The archive protocol runs at the end of each productive session, triggered by the user saying “archive”, “save the session”, or equivalent. It has seven steps. First, collect the context: synthesise from the conversation what was done, why, and what comes next. Second, write the episodic archive — a new timestamped file in the episodic folder, immutable, with full metadata and wikilinks to every playbook and semantic file touched during the session. Third, overwrite the project’s context file — this is the current view, mutable, capped at around forty lines, showing the present state of the project. Fourth, consolidate durable facts — decisions that should survive future sessions go into the project’s persistent facts file, or into the relevant global semantic file. Fifth, extract procedures — if a new workflow was proven during the session, propose creating a playbook; if a failure occurred and was understood, add an entry to a lessons-learned file. Sixth, update the index. Seventh, confirm to the user what was written and where.

The asymmetry between reload and archive is deliberate. Reload is cheap, frequent, and should be lightweight — a session might start many times a day. Archive is expensive, rare, and should be thorough — it is the moment at which a transient conversation is promoted into durable knowledge. The design encourages frequent reloads and careful archives, with the user explicitly triggering archiving rather than having it happen automatically. This preserves user agency: the user decides what is worth remembering.

Why this matters

The combination of this architecture and these protocols changes what an AI assistant can be. Not quantitatively but qualitatively. Before: a stateless question-answering engine that happens to be articulate. After: a collaborator with persistent identity, a memory of shared work, an evolving set of proven procedures, and a growing catalogue of what has been tried and what has worked.

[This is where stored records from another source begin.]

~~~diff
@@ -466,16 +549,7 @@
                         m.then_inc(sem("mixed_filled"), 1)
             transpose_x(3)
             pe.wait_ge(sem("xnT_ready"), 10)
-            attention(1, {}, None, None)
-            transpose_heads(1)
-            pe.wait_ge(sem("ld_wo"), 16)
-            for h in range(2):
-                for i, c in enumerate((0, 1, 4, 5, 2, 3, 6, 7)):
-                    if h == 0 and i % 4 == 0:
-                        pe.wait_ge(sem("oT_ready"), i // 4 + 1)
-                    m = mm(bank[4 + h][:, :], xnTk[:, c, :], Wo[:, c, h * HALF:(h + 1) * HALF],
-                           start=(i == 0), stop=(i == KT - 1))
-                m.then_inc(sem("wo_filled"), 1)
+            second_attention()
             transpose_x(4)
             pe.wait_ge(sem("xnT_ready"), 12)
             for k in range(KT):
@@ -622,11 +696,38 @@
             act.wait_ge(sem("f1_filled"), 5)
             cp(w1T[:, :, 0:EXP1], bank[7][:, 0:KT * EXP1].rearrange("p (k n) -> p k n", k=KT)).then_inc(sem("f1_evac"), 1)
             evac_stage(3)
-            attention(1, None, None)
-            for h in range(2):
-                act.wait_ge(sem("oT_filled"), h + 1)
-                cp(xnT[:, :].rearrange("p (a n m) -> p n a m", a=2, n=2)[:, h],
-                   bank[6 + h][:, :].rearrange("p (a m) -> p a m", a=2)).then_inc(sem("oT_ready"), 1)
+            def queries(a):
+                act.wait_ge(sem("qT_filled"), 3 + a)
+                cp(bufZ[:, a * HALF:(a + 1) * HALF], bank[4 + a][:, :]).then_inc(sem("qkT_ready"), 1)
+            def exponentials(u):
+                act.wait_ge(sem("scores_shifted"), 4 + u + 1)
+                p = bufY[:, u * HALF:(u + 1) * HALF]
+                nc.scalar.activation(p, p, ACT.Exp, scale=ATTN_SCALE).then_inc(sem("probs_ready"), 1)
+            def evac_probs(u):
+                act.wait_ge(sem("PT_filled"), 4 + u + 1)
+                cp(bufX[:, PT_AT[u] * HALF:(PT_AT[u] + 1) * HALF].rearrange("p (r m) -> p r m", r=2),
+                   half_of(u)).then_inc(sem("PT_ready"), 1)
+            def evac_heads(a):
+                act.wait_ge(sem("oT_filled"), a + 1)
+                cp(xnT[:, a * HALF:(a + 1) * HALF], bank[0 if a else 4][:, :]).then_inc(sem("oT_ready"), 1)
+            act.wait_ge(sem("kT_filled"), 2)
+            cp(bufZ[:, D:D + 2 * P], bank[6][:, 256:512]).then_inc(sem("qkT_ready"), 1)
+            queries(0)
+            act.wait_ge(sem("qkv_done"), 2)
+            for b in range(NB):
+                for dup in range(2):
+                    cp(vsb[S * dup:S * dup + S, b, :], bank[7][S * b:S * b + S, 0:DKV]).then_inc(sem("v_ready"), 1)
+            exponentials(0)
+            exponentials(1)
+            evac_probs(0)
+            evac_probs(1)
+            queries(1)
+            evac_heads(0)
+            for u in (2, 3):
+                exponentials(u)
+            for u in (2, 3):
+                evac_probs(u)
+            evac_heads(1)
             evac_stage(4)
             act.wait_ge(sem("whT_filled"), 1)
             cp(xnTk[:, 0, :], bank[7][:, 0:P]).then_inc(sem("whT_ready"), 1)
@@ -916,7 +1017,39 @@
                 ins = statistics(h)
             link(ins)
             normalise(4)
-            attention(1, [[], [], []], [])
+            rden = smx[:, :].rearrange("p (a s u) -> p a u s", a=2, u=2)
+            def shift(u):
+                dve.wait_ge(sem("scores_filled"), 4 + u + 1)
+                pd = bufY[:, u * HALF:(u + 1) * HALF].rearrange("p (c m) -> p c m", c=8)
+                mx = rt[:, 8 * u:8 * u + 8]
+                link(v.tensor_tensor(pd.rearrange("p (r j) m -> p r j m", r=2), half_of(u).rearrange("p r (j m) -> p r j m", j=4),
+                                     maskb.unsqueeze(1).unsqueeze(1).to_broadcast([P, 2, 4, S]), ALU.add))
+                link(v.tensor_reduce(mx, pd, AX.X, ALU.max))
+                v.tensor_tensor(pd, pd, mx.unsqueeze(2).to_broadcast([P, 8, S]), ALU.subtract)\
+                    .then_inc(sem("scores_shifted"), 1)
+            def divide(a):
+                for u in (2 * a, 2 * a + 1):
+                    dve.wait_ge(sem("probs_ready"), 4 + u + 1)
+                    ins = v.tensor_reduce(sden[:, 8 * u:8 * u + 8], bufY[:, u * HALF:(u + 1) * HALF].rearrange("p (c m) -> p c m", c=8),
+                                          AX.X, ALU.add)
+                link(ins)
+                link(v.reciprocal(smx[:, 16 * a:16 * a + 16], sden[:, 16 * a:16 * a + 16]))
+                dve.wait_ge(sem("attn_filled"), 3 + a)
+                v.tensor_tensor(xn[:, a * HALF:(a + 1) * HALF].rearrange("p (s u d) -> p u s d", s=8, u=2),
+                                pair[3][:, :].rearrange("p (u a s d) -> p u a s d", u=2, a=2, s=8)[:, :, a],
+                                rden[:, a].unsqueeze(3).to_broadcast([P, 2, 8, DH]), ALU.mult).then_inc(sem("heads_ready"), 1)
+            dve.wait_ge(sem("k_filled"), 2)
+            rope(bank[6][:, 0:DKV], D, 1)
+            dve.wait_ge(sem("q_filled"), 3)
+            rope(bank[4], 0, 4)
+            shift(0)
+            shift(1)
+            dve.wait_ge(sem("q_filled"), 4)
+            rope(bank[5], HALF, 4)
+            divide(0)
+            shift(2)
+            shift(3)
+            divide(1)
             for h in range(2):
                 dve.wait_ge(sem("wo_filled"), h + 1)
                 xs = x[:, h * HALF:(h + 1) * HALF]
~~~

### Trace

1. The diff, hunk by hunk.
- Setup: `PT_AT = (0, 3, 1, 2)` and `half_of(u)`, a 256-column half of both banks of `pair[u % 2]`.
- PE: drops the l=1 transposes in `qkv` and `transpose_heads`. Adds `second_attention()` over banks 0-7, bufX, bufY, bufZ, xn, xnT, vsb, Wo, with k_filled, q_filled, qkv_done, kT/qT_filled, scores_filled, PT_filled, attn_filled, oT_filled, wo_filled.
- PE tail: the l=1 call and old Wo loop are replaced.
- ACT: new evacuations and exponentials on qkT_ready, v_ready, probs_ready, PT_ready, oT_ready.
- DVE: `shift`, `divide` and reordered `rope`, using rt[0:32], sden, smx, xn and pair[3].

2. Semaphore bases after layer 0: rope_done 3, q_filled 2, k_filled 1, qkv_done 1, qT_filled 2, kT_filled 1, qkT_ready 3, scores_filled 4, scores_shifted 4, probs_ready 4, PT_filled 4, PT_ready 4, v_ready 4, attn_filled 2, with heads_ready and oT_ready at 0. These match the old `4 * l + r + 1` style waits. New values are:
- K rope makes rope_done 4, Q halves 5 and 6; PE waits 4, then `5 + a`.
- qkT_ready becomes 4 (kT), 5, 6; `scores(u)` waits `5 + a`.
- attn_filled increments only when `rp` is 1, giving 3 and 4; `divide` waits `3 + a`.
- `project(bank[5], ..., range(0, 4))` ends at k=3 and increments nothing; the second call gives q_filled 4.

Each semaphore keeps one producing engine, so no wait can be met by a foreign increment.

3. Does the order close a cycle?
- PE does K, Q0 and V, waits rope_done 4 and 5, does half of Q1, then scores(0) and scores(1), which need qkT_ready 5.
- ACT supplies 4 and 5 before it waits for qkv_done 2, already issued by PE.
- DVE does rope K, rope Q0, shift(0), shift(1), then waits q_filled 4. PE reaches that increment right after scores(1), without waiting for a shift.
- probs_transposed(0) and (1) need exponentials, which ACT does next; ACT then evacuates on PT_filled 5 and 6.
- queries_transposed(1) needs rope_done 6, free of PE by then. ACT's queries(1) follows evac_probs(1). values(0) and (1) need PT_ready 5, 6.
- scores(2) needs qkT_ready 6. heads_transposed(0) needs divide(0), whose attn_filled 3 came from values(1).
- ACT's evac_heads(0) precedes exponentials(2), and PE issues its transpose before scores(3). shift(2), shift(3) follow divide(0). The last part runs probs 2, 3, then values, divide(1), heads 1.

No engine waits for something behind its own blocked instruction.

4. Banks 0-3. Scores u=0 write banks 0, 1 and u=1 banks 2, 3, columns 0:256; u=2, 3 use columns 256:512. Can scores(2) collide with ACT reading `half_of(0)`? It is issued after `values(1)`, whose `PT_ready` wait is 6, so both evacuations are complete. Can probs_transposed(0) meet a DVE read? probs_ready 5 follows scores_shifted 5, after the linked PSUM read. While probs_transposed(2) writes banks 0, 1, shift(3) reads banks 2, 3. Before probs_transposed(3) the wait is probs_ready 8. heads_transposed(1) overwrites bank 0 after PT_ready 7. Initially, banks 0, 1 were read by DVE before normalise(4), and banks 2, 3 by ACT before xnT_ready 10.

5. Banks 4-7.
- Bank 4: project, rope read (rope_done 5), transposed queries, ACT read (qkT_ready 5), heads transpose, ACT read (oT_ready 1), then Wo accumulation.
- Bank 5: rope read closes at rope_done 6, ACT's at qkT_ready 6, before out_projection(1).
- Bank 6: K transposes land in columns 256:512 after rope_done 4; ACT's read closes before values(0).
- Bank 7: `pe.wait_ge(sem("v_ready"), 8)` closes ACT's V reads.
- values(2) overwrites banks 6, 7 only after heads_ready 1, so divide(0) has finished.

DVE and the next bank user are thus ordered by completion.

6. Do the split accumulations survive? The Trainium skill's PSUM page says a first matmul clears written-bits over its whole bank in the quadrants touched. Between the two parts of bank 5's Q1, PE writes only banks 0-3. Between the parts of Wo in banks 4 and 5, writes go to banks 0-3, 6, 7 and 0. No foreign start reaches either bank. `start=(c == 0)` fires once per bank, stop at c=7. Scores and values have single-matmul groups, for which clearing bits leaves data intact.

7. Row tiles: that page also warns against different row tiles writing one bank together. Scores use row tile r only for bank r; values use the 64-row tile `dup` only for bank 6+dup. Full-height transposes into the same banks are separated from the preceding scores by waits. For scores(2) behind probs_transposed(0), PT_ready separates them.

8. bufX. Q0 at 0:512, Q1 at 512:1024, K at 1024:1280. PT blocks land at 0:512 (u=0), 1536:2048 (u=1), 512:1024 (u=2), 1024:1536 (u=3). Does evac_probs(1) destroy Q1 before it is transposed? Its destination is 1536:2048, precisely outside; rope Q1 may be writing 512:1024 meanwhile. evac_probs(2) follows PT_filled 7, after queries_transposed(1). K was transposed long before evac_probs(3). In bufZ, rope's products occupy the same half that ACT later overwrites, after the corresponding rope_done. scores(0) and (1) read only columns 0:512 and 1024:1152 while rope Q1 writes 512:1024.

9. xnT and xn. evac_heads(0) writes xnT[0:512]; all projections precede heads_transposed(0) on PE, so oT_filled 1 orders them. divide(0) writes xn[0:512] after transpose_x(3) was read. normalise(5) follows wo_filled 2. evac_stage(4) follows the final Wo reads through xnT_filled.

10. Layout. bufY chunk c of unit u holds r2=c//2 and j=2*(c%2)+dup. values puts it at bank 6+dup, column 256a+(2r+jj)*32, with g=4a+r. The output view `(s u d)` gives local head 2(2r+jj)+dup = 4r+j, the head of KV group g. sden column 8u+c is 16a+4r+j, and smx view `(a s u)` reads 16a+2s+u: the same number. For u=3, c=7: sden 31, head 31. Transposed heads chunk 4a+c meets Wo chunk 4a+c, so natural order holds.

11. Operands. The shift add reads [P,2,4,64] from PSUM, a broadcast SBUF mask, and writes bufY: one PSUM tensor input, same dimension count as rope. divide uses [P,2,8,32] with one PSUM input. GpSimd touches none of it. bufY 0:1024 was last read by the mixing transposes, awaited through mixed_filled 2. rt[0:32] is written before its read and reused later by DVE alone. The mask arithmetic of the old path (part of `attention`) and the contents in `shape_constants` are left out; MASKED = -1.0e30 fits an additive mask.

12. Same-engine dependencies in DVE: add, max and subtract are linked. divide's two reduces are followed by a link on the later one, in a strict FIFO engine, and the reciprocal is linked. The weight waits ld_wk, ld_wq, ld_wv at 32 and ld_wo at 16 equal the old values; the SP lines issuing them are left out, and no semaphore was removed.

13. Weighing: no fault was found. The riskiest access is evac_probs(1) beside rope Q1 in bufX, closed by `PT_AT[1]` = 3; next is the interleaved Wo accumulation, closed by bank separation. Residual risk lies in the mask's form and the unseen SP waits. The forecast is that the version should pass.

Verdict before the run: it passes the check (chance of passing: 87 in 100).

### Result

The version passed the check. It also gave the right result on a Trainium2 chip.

The architecture does not require anything exotic. The ingredients are fifty-year-old cognitive psychology, recent academic work on LLM agent architectures, plain Markdown files, an Obsidian-style wikilink convention, and two short protocols. That is it. No vector database, no fine-tuning, no novel infrastructure. Everything lives in a folder on your disk. You can read it. You can edit it. You can back it up. You can delete it if you decide to start over.

What makes the system work is not the cleverness of any individual component. It is the fact that the components are organised according to distinctions that cognitive science has validated for half a century. Episodic and semantic are different. Procedural and declarative are different. Identity persists across everything else. An AI memory system that honours these distinctions is closer to how memory actually works, and that is why it is useful.

The amnesia problem is solvable. It requires taking cognitive science seriously as a design resource, adopting a taxonomy that has been road-tested in both human brains and academic AI prototypes, and — most importantly — having the discipline to archive sessions and reload them according to a consistent protocol. Files on disk without protocols are inert. Protocols without structured files are ad hoc. The two together produce something that feels, for the first time in the language-model era, like a collaborator with memory.

Further reading

• Sumers, T. R., Yao, S., Narasimhan, K., & Griffiths, T. L. (2024). Cognitive Architectures for Language Agents. Transactions on Machine Learning Research. arXiv:2309.02427.
• Tulving, E. (1972). Episodic and semantic memory. In E. Tulving & W. Donaldson (Eds.), Organization of memory (pp. 381–403). Academic Press.
• Tulving, E. (2002). Episodic memory: From mind to brain. Annual Review of Psychology, 53, 1–25.
• Wang, Y., & Chen, X. (2025). MIRIX: Multi-Agent Memory System for LLM-Based Agents. arXiv:2507.07957.